This is the information age, or so we hear very commonly these days. It is with little doubt that I say this, supported by the ever-increasing amount of information we are producing and the commoditization of storage media and devices at a pace that is very consistently increasing.
If knowledge is power, and information is what knowledge is made-up of, then understanding is the machinery that converts that power into useful work. Understanding and information is what I wanted to talk about in this entry. We have been working for some time on metric collection, storage and visualization in the MyRack Manager UI, and there are a number of metrics which we capture and attempt to visualize. Most have to do with the amount of bytes moved in some form, be that at the network layer, services layer or cache, which is effectively system memory, etc. We are exposing a tiny fraction of information that the system aggregates constantly.
BrickStorOS has a massive metrics storage facility in the kernel, and we can access this data from userspace via a library in C, bindings in Go and Python, etc. Very appropriately named, kstats are units of data or bits of information. There are statistics for all sorts of things one could ever want to know. Many are only useful to developers, at least in their unrefined form, but many, even with little or no refinement are useful for the typical administrative user.
One reason BrickStorOS is able store all this information, in the kernel, and there is a lot of information stored, is the fact that data is continuously updated no history is retained. In other words most data of the data is counters and they simply keep increasing without ever being reset. Regardless of whether a system has been online for just a few hours or years, the amount of memory used to store this information does not change. This is a classic case of: if you don’t use it, you lose it.

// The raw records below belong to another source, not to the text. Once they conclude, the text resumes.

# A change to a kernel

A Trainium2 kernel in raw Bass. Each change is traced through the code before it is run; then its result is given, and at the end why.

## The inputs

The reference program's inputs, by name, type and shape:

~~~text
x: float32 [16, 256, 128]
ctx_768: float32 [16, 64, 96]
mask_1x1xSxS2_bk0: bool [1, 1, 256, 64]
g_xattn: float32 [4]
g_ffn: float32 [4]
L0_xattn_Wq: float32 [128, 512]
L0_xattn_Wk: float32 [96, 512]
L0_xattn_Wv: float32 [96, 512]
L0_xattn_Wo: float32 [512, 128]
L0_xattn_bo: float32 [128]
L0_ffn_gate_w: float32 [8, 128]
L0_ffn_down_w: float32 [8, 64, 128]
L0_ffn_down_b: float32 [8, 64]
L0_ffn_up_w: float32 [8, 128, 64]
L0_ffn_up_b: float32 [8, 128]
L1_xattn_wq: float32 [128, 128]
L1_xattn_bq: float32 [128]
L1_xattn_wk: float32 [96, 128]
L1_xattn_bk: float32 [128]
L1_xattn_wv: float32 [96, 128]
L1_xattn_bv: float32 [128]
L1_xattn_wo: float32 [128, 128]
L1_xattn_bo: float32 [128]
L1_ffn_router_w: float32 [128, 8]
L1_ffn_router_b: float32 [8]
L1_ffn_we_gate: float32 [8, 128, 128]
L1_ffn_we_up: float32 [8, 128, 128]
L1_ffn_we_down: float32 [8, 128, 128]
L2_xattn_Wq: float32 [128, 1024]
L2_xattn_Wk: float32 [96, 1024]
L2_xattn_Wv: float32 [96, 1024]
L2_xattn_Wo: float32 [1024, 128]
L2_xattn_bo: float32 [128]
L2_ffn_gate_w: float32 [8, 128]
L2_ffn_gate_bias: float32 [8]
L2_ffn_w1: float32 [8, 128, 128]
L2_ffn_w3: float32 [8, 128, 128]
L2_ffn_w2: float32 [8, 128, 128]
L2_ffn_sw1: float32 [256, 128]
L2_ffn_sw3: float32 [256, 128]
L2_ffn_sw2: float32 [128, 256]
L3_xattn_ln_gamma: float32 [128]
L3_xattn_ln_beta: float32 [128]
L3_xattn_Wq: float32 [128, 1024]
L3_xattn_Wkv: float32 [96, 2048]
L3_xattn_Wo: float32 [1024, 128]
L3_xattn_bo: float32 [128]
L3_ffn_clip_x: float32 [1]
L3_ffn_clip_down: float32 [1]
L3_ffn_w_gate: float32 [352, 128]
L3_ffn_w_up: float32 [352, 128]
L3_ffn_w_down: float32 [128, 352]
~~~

Our current metrics processing engine essentially collects this data at fixed intervals, and in the cases where we are trying to measure the number of something’s that occurred between two samples, we only have to store the last sample and compare it against latest sample to get our delta. Counters which just grow forever in one direction are very helpful in this way.
Having all of this information within easy reach is extremely empowering. It feels like we can do so much with it, and derive massive amounts of value. And this is where things get really difficult. It is true that we have a lot of data to share, but the downside of that is the curse of choice. There are many many different parts of the system that could tell us a lot about what is going on with this system at any given time, and of course the ability to capture frames over time helps us to observe changes. But, sometimes just knowing that something is changing, no matter the frequency of the change and perhaps reversion to previous norms, does not necessarily improve our understanding of the environment, the system itself, and may not get us any closer to solving the root problem.

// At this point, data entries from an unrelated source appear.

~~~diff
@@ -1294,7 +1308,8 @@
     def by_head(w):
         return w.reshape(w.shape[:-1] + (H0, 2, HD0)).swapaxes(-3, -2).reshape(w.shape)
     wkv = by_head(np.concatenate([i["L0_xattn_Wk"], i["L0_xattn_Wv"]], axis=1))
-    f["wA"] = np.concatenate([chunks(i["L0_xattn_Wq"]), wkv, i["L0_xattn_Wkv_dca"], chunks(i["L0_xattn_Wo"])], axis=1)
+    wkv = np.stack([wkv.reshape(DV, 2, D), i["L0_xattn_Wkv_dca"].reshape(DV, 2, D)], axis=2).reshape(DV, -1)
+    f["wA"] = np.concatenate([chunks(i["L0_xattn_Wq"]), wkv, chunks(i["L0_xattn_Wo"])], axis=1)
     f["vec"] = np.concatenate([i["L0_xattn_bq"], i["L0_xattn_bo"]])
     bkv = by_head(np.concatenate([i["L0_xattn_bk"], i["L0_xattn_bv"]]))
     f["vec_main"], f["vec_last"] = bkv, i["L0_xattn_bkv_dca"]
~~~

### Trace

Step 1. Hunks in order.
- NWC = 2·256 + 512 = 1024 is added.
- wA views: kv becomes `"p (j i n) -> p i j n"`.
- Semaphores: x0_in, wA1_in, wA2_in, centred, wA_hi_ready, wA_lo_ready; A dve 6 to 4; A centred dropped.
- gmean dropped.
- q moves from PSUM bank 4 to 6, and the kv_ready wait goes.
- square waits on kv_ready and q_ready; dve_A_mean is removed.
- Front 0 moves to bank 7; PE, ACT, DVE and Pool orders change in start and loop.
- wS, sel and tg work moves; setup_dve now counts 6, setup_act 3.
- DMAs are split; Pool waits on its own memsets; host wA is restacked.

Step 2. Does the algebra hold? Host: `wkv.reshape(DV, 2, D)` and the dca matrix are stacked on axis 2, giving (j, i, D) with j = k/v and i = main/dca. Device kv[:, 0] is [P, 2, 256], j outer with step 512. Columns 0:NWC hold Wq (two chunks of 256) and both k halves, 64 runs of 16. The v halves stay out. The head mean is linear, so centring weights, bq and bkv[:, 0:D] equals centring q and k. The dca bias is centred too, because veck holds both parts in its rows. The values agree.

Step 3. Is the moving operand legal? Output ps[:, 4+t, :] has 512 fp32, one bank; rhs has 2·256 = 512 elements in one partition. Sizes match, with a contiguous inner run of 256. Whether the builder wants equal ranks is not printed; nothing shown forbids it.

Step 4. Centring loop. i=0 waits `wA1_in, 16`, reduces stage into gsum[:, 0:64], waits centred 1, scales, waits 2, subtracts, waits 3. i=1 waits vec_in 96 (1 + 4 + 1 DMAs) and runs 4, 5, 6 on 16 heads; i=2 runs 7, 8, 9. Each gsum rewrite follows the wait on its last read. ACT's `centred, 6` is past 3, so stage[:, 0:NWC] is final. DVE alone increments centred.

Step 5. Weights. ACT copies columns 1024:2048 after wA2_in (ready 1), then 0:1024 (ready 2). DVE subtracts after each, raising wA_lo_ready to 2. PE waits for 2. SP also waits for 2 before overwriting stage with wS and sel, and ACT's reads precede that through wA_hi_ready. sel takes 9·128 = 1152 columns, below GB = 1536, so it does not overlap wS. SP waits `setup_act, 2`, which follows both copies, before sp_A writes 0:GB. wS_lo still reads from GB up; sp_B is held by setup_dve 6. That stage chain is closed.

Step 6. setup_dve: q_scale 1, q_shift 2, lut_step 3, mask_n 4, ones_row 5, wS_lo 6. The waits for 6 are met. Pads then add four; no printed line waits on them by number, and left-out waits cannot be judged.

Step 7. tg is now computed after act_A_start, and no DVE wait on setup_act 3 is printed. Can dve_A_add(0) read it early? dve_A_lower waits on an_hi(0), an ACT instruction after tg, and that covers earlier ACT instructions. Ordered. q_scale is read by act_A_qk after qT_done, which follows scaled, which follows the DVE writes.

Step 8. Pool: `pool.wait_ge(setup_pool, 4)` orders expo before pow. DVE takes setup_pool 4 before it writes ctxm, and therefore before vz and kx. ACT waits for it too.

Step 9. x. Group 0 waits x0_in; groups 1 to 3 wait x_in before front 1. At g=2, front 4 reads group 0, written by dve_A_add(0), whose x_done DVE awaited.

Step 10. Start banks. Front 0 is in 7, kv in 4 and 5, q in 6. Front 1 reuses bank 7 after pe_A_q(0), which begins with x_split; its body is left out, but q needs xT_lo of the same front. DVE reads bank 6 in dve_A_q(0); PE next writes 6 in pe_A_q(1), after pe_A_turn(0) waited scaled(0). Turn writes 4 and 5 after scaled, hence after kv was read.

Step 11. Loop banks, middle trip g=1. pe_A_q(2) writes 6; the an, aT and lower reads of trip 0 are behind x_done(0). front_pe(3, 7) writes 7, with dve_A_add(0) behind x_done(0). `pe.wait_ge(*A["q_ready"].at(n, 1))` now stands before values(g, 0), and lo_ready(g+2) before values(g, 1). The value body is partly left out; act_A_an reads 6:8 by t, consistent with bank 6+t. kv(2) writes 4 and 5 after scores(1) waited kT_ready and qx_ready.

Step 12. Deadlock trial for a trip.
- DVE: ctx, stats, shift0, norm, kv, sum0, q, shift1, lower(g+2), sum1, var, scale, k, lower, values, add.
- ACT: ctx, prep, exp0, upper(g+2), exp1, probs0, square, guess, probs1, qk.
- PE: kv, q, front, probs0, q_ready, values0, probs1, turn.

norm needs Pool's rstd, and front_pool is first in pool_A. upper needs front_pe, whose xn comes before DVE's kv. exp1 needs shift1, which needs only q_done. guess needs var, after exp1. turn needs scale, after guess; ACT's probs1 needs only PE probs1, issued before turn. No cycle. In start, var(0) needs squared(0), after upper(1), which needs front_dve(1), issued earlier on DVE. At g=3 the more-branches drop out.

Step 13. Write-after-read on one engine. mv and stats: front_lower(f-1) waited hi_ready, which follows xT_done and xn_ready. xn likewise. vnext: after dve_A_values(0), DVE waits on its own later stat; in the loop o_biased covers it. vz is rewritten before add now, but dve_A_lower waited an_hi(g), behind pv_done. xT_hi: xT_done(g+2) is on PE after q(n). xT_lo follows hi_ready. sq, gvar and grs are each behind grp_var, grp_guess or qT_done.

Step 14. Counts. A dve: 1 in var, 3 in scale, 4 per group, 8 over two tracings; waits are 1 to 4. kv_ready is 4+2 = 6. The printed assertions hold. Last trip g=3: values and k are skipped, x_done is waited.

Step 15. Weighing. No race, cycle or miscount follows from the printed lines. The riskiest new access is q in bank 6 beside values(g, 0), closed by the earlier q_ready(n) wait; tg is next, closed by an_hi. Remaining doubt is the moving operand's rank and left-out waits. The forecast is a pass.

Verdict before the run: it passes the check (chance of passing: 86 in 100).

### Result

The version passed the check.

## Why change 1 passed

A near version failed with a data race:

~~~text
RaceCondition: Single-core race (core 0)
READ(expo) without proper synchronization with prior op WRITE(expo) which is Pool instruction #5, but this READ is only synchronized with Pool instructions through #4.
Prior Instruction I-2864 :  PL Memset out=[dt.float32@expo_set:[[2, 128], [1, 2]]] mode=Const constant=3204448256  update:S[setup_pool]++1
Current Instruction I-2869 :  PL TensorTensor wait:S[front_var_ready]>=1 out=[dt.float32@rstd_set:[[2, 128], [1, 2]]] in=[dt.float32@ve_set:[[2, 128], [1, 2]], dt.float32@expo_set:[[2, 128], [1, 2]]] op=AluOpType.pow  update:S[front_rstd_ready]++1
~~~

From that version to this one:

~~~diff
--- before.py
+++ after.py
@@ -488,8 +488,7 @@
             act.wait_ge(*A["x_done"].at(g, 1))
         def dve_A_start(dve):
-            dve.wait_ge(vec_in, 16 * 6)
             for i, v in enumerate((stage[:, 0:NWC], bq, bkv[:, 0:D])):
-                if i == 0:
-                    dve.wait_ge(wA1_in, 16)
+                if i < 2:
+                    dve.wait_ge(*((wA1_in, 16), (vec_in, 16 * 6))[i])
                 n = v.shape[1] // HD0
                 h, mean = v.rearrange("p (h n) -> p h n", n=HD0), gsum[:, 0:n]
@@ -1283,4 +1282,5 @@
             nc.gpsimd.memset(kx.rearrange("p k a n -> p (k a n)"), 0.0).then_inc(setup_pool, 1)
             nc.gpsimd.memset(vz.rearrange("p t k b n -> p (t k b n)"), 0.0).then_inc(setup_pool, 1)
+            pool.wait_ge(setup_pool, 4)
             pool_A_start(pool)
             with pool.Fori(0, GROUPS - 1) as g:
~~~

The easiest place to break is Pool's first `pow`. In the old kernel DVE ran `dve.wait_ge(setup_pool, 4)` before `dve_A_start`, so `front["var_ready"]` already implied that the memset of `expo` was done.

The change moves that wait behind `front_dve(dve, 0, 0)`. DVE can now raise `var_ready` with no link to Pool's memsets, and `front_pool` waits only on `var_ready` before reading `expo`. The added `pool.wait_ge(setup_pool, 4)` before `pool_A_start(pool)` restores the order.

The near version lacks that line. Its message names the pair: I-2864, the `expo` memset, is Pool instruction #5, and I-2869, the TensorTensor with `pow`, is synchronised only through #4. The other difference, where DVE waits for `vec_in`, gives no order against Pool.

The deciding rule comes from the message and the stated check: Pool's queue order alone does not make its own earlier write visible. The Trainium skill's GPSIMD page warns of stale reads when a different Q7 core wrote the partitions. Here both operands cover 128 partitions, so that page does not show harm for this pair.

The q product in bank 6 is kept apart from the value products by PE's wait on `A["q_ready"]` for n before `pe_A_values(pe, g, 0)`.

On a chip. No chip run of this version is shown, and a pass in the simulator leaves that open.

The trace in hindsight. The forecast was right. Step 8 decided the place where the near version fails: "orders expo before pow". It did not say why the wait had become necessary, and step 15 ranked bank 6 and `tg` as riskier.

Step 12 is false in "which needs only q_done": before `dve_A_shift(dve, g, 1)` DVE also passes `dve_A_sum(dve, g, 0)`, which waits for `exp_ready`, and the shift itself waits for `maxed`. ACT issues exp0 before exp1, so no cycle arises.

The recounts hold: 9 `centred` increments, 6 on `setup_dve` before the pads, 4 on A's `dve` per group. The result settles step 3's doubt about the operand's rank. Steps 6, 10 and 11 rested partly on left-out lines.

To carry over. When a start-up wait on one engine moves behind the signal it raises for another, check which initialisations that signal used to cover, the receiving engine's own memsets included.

I am challenging myself with trying to identify data points that I believe are useful enough for enough people to be included in our data collection framework. We are in fact storing datapoints that kstat internally constantly updates in a database running on the box. Arguably this is the best design, given data is coming from the kernel, where we want to minimize the memory footprint, and the database does not have to have 100% of data in memory, which we also control by setting limits on the database application, preventing the app from sucking massive amounts of memory.
I find it extremely difficult to point to any one thing and say of course everyone should be seeing this information. Largely it is because I recognize that some users will be less equipped than others to understand the meaning of the data, and it would be a failure on our part to present users with information that they cannot understand, or end-up misinterpreting incorrectly, possibly leading to making a poor decision as a consequence. It is easy to overwhelm someone with information, in particular information that does not entirely make sense. Over the years I heard a lot of commentary about just how easy various metrics systems and tools are, or how complicated they are. Generally, this meant their setup, care and feeding. That’s not, in my view the biggest difficulty.
Going over the many thousands of data points that we generate routinely I attempt to very objectively look at each and ask myself whether most people will understand what it means and how it should be used. It’s the process of converting that data into knowledge. Data is meaningless when it is not actionable, which is why so often we hear people saying we give you actionable information! And in my view, when we collect thousands upon thousands of metrics, picking data out of the ocean of information that are indeed actionable is very difficult indeed.
In this information age, I am seemingly complaining about having a blessing of too much information. The problem or perhaps the opportunity is to figure out how to take this data much of which may be too low level to really make sense for most people and express it as something very useful and actionable. Something I am noticing from tools that collect data is that they are not necessarily doing anything to make information more comprehensible. Their purpose is not to do that, but tools are becoming better at allowing us to slice and dice time-series information and visualize changes in the data. There is a lot of power in being able to spot patterns even if you don’t understand the data. But, a combination of the ability to observe patterns in the timeline and an understanding of what the data means can reveal deeper insights into our systems. This is not necessarily only true for BrickstorOS, but is just as applicable to more general computing systems, other storage systems, etc.
In future posts, I hope to be able to pick out specific metrics that our systems collect today and focus on those points, why I chose to look at them, their significance, etc. Any one data point on its own is nearly meaningless, yet combined and laid over a timeline, they become vastly more insightful. Hopefully I will come up with some good examples of datapoints meaningless in isolation, but profoundly meaningful when placed onto a timeline in my future posts.